Von Christoph Richter | 30.06.2017
    «Deutsch» steht in großen Buchstaben und der Deutschlandfahne in einem Klassenraum für Flüchtlingskinder der Astrid-Lindgren-Grundschule in Frankfurt (Oder) (Brandenburg) an einer Wand, aufgenommen am 02.11.2016.
    Integration von Flüchtlingskindern (dpa / picture alliance / Patrick Pleul)
    Musik und festliche Stimmung bei der Zeugnisübergabe gestern am späten Nachmittag an der Hochschule Anhalt in Köthen, das liegt auf halber Strecke zwischen Magdeburg und Leipzig. Im Hörsaal 211 bekommen Flüchtlinge, die demnächst studieren wollen, das entscheidende Sprachzeugnis, das DSH-Zertifikat. Denn: Nur wer die sogenannte Deutsche Sprachprüfung für den Hochschulzugang – kurz DSH – besteht, darf als Nicht-Muttersprachler in Deutschland auch studieren. Es ist damit so etwas wie die Eintrittskarte für ein Voll-Studium an einer deutschen Hochschule. In Sachsen-Anhalt wird es vom Landesstudienkolleg an der Hochschule Anhalt organisiert.
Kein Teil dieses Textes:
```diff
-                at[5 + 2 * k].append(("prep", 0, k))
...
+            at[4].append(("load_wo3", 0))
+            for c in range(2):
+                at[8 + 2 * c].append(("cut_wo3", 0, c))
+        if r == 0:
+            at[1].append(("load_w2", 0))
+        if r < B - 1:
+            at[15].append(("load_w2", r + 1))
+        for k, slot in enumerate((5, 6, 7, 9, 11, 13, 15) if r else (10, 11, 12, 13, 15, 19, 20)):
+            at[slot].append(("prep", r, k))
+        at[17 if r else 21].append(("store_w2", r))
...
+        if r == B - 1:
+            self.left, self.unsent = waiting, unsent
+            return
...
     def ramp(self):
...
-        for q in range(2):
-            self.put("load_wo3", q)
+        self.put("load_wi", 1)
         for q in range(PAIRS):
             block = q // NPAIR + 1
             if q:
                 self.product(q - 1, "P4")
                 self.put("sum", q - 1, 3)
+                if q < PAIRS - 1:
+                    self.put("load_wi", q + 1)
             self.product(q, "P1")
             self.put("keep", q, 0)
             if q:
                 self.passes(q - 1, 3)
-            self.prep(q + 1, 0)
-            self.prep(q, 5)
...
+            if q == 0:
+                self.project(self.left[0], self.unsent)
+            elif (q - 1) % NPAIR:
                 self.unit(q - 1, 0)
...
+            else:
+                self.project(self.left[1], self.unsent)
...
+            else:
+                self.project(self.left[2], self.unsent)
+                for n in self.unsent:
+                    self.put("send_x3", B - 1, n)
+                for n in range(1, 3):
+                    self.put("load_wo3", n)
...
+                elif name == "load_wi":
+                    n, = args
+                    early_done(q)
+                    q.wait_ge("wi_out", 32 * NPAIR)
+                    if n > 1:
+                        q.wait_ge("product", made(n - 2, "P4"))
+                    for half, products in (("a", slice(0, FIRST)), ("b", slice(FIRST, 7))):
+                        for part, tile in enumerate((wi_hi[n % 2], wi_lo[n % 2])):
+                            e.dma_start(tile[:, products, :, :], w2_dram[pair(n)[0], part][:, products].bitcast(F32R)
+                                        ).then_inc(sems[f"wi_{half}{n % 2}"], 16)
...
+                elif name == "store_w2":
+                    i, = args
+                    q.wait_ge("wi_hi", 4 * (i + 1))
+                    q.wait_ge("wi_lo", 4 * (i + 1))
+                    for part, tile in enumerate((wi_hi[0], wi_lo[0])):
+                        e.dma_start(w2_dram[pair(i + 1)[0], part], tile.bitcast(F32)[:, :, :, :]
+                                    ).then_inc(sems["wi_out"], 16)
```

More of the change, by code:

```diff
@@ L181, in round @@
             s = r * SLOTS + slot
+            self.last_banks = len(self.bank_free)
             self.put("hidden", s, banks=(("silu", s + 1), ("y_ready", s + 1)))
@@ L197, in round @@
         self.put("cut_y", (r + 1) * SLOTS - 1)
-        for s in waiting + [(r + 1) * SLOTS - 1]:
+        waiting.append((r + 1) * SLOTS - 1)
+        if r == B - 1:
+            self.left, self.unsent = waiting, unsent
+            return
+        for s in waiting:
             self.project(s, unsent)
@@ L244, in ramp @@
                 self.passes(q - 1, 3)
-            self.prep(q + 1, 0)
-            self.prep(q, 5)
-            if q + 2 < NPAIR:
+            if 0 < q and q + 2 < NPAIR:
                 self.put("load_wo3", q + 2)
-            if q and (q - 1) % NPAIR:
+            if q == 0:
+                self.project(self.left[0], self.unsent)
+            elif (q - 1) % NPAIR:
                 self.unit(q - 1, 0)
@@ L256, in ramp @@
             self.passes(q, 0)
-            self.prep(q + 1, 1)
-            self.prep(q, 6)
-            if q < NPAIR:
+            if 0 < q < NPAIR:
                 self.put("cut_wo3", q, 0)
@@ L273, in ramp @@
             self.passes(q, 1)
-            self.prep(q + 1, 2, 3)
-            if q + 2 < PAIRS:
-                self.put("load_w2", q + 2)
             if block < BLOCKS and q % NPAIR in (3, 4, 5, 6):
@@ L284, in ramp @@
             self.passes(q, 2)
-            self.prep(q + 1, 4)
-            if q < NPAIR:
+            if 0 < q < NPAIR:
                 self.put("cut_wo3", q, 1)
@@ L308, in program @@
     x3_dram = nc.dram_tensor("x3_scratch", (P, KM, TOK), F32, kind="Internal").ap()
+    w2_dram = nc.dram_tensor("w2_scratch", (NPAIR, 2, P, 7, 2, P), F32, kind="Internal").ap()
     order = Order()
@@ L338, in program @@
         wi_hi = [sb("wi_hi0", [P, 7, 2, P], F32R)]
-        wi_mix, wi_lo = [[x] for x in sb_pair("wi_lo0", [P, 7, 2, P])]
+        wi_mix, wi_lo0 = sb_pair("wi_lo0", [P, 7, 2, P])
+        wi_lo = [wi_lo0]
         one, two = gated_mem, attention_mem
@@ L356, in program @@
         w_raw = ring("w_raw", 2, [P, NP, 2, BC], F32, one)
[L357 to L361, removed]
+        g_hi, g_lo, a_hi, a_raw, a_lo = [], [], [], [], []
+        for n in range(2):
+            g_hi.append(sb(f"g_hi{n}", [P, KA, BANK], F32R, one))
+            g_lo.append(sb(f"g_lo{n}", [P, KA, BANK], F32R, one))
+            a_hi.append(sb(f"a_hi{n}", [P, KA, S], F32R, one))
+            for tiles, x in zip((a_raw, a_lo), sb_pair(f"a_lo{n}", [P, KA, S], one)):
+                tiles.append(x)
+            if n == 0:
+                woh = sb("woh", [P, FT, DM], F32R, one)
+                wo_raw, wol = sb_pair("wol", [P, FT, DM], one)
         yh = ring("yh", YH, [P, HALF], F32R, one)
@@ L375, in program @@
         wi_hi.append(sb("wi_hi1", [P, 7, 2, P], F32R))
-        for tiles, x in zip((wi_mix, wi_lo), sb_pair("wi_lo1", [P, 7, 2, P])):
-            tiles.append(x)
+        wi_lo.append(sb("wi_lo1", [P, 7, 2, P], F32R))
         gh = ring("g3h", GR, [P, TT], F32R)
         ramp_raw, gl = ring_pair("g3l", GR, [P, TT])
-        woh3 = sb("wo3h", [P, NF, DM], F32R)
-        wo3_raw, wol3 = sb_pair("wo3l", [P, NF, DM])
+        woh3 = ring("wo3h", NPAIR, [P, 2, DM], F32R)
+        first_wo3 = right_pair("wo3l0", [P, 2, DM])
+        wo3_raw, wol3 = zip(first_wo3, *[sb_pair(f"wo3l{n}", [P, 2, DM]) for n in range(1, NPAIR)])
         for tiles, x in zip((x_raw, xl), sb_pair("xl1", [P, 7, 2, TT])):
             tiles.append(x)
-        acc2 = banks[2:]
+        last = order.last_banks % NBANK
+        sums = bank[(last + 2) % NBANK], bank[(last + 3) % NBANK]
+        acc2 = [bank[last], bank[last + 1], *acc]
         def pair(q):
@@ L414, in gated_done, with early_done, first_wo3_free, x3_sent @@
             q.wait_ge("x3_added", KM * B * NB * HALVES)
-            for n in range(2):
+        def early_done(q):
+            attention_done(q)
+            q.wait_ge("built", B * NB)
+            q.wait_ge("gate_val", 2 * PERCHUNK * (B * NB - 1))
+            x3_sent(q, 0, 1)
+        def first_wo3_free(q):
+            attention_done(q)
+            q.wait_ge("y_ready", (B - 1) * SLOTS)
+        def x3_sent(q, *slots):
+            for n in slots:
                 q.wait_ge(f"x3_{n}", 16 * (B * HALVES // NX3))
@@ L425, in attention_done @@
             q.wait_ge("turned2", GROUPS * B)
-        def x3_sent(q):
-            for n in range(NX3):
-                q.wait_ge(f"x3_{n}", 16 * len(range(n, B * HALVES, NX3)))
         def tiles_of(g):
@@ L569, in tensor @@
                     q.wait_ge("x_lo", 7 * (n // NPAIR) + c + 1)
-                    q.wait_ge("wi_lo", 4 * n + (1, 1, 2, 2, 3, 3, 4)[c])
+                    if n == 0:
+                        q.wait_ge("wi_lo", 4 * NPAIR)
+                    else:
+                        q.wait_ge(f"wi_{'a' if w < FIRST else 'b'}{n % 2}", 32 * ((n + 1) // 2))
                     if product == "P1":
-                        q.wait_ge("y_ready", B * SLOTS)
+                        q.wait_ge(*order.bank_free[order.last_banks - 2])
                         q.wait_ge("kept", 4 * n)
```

    "Ja, genau, dass müssen wir feiern. Endlich haben wir das Sprachzeugnis", jubelt der 20-jährige Miran Mesto. Er kommt aus Hasaka im Nordosten Syriens. Gelernt hat er sein Deutsch aber nicht nur im Sprach-Kurs erzählt er. "Ich empfehle, wenn man gut Deutsch lernen möchte, dass man immer Radio hört, das hilft."
    Ab Herbst möchte Miran Mesto Biomedizintechnik studieren. Neben ihm steht die 32-jährige Nadja Al-Najar. Auch sie hat die Sprachprüfung bestanden. Zusammen mit ihrem Mann und dem kleinen Sohn ist sie vor dem Krieg in Syrien nach Deutschland geflohen. Der Weg führte sie 2015 aus Daraa an der jordanischen Grenze, über Beirut, Istanbul und die Balkan-Route nach Sachsen-Anhalt.
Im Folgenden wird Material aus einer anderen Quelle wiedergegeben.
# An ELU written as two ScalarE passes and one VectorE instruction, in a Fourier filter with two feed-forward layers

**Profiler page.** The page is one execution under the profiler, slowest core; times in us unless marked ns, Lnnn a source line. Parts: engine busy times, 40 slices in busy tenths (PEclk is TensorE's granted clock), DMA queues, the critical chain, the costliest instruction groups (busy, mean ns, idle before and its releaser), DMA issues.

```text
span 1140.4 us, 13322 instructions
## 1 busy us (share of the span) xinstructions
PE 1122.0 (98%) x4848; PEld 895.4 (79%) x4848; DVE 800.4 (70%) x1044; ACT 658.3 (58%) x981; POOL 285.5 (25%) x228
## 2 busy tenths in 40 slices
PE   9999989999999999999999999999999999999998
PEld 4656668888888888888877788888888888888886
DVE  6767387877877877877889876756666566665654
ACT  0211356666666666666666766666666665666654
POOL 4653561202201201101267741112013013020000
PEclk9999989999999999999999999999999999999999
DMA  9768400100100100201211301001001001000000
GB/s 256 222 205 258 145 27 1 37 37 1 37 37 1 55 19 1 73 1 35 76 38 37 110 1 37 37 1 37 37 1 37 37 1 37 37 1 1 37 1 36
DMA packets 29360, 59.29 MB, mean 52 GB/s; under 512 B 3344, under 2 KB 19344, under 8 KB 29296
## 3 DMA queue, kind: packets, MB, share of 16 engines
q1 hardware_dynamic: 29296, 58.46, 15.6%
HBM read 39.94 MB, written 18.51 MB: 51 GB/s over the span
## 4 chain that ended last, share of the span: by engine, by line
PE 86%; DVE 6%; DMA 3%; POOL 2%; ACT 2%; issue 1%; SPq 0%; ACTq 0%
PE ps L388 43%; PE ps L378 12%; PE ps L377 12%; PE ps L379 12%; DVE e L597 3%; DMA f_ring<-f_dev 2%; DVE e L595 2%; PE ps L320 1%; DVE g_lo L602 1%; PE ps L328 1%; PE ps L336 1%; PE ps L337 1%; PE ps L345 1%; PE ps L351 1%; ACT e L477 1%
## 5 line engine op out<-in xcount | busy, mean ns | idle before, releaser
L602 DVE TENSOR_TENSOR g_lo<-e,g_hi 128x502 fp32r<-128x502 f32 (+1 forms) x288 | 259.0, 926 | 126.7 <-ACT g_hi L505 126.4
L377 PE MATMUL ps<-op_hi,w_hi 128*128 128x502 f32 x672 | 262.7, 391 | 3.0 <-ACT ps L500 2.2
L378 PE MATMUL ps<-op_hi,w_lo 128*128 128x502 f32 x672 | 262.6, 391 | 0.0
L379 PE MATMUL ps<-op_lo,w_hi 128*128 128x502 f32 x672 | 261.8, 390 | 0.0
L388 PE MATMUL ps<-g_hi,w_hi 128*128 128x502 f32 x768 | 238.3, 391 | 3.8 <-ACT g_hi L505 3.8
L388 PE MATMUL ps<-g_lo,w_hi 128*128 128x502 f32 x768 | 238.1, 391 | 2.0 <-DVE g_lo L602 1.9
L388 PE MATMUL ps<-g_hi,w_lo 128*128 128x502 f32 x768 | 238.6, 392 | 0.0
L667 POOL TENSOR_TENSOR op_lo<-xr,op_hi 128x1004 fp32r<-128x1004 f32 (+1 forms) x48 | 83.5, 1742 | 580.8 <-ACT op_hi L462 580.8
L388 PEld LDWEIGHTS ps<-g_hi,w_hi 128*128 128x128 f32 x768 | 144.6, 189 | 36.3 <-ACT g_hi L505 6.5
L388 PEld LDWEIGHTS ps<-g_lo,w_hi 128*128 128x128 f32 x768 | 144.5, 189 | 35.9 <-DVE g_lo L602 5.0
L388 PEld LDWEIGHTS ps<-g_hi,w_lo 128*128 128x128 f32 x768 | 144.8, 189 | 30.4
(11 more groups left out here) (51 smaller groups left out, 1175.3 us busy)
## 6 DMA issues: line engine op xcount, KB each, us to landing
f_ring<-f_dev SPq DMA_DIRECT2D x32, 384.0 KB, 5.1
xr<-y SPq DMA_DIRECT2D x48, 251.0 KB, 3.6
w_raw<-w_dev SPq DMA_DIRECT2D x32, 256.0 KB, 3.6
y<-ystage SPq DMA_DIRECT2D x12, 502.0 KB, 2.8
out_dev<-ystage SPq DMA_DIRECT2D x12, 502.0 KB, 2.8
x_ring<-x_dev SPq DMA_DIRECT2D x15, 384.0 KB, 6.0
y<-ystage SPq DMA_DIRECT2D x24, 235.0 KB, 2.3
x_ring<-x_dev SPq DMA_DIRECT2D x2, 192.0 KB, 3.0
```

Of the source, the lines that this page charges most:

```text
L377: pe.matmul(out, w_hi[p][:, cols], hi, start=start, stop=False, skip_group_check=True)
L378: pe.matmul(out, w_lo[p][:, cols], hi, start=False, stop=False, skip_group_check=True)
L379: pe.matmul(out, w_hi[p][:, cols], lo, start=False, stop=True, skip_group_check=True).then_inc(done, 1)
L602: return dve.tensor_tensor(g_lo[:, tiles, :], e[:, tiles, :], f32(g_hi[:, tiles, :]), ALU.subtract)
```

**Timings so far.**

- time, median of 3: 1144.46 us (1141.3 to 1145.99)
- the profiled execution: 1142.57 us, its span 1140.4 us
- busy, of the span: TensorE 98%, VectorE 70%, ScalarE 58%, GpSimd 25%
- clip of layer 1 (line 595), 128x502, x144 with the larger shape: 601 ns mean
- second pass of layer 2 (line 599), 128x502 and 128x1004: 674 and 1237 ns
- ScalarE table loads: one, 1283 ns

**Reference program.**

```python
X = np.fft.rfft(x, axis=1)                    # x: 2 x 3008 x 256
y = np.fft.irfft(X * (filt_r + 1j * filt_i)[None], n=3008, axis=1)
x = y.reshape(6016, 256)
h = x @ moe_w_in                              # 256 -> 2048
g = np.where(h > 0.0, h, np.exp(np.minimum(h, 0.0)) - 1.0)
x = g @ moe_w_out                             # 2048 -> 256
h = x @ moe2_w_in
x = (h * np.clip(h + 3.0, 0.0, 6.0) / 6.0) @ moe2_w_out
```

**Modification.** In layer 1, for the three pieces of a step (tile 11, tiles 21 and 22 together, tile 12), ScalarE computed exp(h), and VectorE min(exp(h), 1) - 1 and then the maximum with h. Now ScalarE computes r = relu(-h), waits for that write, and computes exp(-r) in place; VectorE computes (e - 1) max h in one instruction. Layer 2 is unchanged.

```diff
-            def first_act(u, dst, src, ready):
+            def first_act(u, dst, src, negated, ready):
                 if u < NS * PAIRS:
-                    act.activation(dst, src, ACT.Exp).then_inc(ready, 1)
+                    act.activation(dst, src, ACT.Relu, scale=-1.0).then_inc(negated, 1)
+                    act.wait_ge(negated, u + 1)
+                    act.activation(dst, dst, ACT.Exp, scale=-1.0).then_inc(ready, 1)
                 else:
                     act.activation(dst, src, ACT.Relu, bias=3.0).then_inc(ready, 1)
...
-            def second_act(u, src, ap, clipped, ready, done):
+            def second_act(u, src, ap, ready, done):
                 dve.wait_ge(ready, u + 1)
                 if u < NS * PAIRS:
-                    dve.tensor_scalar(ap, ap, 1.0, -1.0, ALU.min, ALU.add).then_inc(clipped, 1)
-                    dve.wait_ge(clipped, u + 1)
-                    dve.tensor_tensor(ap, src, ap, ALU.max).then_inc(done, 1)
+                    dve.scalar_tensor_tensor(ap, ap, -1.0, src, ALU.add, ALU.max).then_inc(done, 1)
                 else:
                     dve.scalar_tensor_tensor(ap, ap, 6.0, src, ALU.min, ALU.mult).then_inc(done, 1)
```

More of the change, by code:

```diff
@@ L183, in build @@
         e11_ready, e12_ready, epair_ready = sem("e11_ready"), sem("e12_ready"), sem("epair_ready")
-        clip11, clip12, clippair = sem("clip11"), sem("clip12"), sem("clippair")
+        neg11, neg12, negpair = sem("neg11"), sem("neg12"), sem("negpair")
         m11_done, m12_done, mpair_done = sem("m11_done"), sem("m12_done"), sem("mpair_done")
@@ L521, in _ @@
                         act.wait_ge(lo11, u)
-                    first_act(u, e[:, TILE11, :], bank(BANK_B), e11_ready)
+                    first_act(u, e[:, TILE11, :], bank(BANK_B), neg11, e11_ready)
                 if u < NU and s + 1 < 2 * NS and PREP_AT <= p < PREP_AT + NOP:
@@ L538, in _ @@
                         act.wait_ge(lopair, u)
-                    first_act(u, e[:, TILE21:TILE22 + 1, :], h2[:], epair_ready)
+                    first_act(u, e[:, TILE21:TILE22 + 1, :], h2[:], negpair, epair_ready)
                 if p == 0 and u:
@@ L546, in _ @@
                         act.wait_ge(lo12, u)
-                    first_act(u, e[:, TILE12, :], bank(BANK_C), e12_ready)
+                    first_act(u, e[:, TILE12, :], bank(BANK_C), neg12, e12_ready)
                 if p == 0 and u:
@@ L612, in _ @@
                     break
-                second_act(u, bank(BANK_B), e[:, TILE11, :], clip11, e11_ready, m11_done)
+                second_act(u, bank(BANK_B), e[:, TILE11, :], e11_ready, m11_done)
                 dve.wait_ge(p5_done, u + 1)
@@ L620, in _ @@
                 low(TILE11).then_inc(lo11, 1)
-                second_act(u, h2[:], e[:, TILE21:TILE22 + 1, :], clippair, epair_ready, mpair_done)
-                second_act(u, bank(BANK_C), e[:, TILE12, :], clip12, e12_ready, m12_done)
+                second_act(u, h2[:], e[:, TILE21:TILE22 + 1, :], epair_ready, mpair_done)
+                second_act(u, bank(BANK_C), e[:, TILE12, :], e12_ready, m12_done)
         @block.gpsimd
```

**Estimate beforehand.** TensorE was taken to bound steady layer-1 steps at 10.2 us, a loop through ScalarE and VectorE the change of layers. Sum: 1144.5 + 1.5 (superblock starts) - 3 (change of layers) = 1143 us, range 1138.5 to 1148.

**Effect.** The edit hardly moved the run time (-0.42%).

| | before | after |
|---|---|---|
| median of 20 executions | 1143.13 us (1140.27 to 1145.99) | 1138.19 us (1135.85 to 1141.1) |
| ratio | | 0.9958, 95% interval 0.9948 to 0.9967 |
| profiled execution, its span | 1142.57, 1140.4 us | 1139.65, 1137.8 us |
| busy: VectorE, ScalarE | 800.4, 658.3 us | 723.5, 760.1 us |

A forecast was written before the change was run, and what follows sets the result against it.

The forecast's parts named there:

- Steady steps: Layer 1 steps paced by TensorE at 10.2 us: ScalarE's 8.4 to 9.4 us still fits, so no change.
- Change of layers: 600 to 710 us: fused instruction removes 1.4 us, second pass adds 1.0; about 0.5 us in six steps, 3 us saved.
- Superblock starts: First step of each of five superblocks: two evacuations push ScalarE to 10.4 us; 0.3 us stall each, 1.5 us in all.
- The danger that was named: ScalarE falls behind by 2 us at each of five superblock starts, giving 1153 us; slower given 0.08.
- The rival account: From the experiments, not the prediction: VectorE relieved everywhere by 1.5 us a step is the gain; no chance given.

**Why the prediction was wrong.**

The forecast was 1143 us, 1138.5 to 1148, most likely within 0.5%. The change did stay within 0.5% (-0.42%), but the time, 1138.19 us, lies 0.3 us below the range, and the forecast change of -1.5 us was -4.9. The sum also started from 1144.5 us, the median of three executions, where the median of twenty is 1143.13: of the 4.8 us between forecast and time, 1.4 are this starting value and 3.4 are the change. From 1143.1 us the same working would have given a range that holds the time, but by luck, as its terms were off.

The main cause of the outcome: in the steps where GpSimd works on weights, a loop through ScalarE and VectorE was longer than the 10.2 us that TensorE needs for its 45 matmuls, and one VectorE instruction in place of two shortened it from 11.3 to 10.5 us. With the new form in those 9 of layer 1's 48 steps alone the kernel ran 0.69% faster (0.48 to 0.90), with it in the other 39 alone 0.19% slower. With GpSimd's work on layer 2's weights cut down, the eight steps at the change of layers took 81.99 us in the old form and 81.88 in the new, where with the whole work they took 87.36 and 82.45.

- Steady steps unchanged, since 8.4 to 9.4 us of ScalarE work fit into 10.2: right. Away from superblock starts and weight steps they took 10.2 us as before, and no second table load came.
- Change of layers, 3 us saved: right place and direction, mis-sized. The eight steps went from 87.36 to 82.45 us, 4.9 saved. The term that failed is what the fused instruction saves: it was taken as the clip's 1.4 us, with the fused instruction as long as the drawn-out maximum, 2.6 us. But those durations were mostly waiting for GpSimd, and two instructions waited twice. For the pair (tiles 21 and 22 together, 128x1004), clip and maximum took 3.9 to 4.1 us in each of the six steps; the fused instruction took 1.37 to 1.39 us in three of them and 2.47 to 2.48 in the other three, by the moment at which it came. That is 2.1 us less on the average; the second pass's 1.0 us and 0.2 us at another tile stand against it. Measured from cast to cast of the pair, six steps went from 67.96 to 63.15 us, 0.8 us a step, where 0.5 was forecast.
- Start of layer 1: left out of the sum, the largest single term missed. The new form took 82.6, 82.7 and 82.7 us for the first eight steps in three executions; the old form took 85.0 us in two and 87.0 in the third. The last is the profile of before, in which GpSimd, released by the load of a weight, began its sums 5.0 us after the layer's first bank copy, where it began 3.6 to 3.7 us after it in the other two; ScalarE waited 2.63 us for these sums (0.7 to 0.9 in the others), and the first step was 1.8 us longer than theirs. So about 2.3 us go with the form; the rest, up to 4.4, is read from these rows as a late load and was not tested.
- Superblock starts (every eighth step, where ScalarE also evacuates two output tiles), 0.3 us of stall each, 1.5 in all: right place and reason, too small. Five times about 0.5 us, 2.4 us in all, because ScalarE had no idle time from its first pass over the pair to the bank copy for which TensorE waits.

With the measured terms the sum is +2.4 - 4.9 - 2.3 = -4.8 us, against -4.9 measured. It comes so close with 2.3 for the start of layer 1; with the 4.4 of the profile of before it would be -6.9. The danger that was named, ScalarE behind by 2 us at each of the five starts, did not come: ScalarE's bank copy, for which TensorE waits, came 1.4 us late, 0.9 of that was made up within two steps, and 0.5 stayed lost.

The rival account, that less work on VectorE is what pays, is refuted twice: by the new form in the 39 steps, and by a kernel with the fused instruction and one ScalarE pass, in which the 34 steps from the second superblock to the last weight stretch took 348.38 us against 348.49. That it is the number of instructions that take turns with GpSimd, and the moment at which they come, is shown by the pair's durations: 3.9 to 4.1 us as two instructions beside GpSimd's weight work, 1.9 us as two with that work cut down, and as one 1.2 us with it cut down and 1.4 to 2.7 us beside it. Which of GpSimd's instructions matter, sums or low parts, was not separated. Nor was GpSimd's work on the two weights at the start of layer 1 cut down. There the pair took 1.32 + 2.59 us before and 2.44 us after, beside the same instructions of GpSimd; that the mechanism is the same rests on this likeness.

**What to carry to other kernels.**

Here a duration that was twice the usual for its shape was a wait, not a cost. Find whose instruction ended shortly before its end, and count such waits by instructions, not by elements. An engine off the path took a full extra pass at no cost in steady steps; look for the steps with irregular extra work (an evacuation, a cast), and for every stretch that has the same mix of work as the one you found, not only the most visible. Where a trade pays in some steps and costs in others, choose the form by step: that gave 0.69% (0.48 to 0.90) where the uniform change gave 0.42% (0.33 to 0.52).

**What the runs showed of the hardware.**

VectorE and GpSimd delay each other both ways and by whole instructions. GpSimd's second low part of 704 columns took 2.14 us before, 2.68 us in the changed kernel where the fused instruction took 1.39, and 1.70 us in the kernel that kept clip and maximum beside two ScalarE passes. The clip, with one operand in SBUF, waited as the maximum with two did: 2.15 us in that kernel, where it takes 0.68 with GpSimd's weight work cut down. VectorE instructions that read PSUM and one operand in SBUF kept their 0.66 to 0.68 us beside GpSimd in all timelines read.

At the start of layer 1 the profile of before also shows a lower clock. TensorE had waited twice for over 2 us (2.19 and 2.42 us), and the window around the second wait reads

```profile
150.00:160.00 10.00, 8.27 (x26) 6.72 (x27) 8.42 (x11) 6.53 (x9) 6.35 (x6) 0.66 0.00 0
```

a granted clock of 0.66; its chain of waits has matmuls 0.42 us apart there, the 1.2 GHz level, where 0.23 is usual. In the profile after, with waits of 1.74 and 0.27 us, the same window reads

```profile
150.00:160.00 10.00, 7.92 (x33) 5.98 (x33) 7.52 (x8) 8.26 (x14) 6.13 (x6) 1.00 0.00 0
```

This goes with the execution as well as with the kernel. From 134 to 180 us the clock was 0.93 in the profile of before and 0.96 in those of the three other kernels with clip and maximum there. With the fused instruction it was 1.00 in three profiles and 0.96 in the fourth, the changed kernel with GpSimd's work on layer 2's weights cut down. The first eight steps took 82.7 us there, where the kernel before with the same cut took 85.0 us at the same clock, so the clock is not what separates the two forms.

    "Also, ich habe Landwirtschafts-Ingenieur in Syrien studiert und will jetzt hier einen Master machen."
    In Köthen haben im Januar 2016 22 Flüchtlinge – meist Syrer – angefangen Deutsch zu lernen. 15 von ihnen haben jetzt – also mehr als die Hälfte - die schwere Sprachprüfung bestanden. Innerhalb von nur 18 Monaten haben sie Deutsch gelernt, also von null auf hundert. Das heißt, vorher kannten die Geflüchteten kein einziges deutsches Wort, jetzt können sie – heißt es - problemlos einer deutschen Vorlesung folgen. Dazu mussten sie insgesamt über 1.000 Stunden Deutsch büffeln. Ein echter Kraftakt. Neben dem Sprachkurs hat man auch Exkursionen gemacht, um Land und Leute kennen zu lernen, ein Thema war auch der akademische Alltag hierzulande.
    Technische Studien bevorzugt
    Jetzt geht es weiter, alle wollen studieren, zumeist in Sachsen-Anhalt. Ein Gewinn für beide, sowohl für das Land als auch für die Flüchtlinge. Ganz oben auf der Wunschliste stehen Informatik, Wirtschaft und Technik. Nach Angaben der Hochschule Anhalt hat ein Drittel der syrischen Sprachschüler in der Heimat noch zu Friedenszeiten ein Studium begonnen beziehungsweise dort einen Bachelor gemacht.
    "Das heißt, die sind hervorragend geeignet, hier jetzt ihr Studium zu beginnen beziehungsweise fortzusetzen", erzählt Tristan Dornberger, er ist der Flüchtlingskoordinator an der Hochschule Anhalt. Und nennt das ganze Projekt auch "Wirtschaftsförderung für die Region. Und Entwicklungshilfe für die Leute. Damit sie vielleicht unter Umständen wieder ihr Land aufbauen können."
    Für Präsident Jörg Bagdahn von der Hochschule Anhalt - die sich rühmt den bundesweit höchsten Anteil ausländischer Studentinnen und Studenten zu haben - sind die sprachlich fit gemachten Flüchtlinge ein Meilenstein in Sachen Integration. Denn die zukünftig neuen Kommilitoninnen und Kommilitonen seien auch Multiplikatoren und Vermittler ihrer Kultur. Dennoch – mahnt Ingenieur Jörg Bagdahn – ein deutsches Studium sei kein Zuckerschlecken.
    "Das ist ein langer Weg. Und braucht vielleicht auch ein paar deutsche Grundtugenden: Disziplin, Fleiß, Durchhaltevermögen. Um dann erfolgreich zu sein."
    An der Hochschule Anhalt – mit ihren drei Standorten Köthen, Bernburg und Dessau - haben jetzt erst mal 15 Flüchtlinge ihr Sprachzertifikat bekommen, dass ihnen erlaubt in Deutschland zu studieren. Das ist aber nur der Anfang. Denn derzeit bereiten sich weitere 130 Studierende mit Fluchthintergrund - wie es so schön im Beamten-Deutsch heißt - in acht Sprachkursen auf ein Studium vor.